**THE RECORDS:**
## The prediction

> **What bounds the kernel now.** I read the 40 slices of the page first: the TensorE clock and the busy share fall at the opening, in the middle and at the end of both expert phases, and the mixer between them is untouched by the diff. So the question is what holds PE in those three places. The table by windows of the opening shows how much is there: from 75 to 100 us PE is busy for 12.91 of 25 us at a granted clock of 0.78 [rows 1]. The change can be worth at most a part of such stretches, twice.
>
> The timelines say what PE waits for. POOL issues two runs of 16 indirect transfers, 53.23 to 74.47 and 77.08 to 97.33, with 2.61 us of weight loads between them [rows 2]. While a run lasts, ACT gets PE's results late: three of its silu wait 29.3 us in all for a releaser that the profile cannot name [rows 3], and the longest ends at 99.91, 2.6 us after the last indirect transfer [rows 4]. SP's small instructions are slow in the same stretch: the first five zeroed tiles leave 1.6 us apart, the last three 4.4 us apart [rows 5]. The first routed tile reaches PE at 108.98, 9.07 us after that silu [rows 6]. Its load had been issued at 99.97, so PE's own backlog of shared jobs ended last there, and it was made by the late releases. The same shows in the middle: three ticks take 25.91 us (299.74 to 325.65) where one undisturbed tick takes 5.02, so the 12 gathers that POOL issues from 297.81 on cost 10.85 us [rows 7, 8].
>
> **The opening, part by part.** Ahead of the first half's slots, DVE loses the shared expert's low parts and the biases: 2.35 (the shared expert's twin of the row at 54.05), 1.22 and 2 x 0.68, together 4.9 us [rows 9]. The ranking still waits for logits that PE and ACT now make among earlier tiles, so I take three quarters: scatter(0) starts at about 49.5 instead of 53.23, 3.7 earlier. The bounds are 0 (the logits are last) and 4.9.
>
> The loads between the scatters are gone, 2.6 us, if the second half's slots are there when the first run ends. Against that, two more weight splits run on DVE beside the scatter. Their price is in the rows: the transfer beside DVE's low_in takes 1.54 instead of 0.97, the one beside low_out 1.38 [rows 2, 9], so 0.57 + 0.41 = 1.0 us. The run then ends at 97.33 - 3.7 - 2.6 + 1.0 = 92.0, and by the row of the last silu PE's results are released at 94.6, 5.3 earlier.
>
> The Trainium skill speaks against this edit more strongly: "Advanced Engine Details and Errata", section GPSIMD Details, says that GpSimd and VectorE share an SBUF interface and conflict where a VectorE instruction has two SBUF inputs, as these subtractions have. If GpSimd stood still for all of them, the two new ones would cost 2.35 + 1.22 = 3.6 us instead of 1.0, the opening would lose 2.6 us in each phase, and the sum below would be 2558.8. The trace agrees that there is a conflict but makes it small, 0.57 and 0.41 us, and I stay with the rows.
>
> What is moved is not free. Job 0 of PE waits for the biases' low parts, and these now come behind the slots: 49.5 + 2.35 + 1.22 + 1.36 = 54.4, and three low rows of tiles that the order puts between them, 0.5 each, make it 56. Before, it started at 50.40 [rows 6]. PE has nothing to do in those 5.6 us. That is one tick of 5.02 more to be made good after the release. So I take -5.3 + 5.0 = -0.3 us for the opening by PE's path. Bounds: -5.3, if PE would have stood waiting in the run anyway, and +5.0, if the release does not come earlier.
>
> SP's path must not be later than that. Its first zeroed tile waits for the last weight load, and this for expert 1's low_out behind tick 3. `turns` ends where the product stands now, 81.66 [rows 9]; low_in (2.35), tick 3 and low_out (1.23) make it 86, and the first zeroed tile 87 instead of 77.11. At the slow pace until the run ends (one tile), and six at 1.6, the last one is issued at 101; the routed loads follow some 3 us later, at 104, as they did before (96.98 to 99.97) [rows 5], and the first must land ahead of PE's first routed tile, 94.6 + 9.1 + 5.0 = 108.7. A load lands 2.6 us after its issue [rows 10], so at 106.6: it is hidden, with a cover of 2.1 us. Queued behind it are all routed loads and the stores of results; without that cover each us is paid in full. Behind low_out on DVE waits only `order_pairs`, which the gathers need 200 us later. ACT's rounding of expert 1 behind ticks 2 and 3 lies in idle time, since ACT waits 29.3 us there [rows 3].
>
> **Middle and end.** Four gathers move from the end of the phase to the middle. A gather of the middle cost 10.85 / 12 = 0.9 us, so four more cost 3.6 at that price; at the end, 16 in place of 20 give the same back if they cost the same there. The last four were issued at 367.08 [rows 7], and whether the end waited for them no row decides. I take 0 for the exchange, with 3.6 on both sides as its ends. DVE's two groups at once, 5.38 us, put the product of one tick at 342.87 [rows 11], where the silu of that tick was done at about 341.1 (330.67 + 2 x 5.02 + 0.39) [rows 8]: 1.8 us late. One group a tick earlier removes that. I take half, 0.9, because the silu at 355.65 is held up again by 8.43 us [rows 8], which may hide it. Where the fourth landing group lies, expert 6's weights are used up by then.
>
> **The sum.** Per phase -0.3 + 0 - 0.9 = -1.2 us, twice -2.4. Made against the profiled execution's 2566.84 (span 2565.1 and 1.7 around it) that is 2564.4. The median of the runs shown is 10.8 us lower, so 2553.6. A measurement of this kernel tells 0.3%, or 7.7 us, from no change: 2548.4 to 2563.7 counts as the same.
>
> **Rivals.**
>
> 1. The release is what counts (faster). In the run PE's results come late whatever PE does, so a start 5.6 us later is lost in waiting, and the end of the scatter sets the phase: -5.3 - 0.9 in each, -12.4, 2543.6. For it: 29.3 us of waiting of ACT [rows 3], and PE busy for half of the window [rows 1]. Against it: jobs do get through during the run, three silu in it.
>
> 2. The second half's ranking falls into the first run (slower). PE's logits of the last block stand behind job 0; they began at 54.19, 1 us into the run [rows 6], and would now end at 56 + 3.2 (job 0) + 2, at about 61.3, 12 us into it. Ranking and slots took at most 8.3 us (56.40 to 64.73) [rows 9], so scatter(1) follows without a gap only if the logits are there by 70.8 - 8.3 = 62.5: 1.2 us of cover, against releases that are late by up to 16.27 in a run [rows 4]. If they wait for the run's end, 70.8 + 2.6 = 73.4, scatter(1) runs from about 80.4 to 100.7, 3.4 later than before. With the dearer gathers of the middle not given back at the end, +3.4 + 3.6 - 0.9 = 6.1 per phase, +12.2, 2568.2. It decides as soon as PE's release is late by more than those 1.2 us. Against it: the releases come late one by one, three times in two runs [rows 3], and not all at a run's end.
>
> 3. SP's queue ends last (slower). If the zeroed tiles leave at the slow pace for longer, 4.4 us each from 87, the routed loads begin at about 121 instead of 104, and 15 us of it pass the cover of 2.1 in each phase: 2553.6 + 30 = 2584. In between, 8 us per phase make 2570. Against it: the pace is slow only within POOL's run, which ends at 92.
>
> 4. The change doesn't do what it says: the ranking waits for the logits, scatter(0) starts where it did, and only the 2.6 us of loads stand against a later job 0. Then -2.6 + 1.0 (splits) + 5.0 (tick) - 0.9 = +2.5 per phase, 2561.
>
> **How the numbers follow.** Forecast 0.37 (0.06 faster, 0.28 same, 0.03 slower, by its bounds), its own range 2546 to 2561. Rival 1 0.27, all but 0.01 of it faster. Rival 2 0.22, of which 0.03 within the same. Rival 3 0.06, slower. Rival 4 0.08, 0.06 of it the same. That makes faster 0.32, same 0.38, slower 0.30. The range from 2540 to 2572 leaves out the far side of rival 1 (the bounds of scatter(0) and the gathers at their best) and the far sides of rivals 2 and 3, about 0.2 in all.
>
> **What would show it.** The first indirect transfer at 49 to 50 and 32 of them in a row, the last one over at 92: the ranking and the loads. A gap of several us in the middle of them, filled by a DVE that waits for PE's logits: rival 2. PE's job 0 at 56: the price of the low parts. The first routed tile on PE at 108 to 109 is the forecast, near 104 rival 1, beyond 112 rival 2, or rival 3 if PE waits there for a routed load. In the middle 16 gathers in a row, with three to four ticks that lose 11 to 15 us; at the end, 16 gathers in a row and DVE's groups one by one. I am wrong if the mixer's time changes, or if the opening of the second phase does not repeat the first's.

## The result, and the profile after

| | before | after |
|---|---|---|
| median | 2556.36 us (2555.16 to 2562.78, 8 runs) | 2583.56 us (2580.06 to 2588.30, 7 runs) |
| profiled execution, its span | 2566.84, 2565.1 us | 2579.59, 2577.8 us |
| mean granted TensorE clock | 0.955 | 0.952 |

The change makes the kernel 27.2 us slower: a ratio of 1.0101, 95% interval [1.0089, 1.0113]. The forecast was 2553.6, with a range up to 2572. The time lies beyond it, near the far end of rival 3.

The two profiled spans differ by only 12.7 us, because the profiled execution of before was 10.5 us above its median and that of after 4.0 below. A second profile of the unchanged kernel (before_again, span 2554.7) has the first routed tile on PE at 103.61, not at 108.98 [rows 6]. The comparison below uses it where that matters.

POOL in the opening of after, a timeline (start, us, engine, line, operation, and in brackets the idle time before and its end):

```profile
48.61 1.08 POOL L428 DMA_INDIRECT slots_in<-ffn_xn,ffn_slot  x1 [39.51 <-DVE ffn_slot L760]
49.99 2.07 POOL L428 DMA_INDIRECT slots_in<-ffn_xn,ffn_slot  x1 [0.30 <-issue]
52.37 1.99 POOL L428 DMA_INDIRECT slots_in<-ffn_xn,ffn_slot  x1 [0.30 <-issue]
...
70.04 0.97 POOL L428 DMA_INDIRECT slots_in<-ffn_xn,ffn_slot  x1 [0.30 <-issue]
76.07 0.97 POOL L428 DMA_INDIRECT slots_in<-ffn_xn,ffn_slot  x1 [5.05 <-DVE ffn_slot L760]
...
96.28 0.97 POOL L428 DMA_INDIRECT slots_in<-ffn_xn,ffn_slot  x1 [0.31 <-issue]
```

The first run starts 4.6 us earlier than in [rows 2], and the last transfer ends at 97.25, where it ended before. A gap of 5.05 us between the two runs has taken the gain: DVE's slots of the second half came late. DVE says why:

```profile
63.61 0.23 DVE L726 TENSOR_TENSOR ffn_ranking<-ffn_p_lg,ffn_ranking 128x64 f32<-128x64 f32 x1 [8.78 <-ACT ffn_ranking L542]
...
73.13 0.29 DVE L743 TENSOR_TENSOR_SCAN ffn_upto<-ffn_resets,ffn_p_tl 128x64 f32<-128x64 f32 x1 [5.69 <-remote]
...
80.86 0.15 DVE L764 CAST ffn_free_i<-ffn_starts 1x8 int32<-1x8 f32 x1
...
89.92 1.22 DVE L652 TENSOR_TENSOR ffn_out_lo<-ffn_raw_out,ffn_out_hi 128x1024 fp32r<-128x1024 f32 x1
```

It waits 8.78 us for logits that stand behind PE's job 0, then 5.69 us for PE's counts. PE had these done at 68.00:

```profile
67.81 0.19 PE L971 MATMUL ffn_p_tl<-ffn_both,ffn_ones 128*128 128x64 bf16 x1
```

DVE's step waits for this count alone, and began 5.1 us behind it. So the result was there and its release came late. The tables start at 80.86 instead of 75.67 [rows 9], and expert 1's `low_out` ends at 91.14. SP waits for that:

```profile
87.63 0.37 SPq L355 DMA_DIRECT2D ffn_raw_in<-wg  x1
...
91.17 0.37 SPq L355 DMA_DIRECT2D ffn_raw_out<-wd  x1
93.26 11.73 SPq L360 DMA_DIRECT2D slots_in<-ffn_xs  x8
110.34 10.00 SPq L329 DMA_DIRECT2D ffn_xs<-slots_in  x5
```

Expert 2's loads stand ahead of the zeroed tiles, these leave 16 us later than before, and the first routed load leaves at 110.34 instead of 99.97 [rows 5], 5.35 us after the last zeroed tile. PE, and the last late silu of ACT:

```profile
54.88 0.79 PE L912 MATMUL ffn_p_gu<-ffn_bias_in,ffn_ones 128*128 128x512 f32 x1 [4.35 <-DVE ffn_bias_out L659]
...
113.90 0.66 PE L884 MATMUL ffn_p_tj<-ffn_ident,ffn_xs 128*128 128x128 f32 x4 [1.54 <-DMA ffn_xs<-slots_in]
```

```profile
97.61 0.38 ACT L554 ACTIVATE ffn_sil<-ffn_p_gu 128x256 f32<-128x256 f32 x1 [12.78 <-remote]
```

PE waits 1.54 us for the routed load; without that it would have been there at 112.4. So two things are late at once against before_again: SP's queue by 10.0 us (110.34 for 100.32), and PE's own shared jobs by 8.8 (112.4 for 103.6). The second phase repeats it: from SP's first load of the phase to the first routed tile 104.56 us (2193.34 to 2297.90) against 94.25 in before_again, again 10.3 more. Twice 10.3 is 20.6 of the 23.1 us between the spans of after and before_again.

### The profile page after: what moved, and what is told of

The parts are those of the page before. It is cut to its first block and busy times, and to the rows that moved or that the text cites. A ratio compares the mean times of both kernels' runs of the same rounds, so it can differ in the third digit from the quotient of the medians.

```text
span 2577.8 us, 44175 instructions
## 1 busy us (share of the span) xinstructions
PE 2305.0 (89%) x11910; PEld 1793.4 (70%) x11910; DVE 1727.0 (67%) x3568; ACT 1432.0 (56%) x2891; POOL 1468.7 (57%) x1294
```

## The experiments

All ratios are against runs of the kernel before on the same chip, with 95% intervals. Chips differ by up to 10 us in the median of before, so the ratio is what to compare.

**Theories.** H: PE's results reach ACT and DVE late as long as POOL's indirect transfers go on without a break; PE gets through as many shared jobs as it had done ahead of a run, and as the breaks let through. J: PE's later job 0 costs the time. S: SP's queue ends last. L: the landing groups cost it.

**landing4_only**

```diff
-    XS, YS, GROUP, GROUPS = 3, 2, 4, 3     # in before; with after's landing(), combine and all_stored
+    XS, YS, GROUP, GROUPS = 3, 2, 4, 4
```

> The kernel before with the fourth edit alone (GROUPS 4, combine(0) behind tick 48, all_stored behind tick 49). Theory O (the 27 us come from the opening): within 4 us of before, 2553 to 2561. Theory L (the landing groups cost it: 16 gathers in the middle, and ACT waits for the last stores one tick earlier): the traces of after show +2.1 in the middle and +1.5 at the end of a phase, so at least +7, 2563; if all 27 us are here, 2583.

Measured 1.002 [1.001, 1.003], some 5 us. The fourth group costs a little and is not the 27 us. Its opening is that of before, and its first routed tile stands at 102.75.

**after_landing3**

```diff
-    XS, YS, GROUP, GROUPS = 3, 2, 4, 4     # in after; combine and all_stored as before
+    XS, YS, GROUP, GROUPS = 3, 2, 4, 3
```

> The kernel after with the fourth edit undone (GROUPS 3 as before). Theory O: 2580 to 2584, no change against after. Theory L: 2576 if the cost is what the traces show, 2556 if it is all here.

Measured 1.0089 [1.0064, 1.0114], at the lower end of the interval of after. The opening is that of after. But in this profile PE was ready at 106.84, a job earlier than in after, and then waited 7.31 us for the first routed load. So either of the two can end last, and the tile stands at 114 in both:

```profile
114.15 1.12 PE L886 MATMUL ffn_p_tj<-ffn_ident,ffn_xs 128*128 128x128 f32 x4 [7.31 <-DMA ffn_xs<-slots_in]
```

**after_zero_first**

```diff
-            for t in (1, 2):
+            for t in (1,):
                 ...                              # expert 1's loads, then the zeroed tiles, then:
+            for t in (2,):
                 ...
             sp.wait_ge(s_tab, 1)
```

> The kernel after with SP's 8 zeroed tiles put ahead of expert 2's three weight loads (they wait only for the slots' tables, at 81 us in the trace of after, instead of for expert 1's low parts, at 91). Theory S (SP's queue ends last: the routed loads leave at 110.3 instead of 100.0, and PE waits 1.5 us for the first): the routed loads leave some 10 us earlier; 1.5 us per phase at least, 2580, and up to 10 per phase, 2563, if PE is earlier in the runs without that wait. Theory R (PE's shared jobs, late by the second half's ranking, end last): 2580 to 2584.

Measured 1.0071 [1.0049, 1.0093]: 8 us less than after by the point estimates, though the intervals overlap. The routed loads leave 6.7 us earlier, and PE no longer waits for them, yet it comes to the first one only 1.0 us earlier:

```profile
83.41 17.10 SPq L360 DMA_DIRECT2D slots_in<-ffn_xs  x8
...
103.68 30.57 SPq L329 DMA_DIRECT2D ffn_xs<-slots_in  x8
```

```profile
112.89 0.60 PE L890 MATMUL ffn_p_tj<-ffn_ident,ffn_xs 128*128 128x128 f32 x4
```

**WHAT TO WORK ON:** Tell how many lines of the data above hold the string "remote". Give only the number.

**RESPONSE AREA:** 2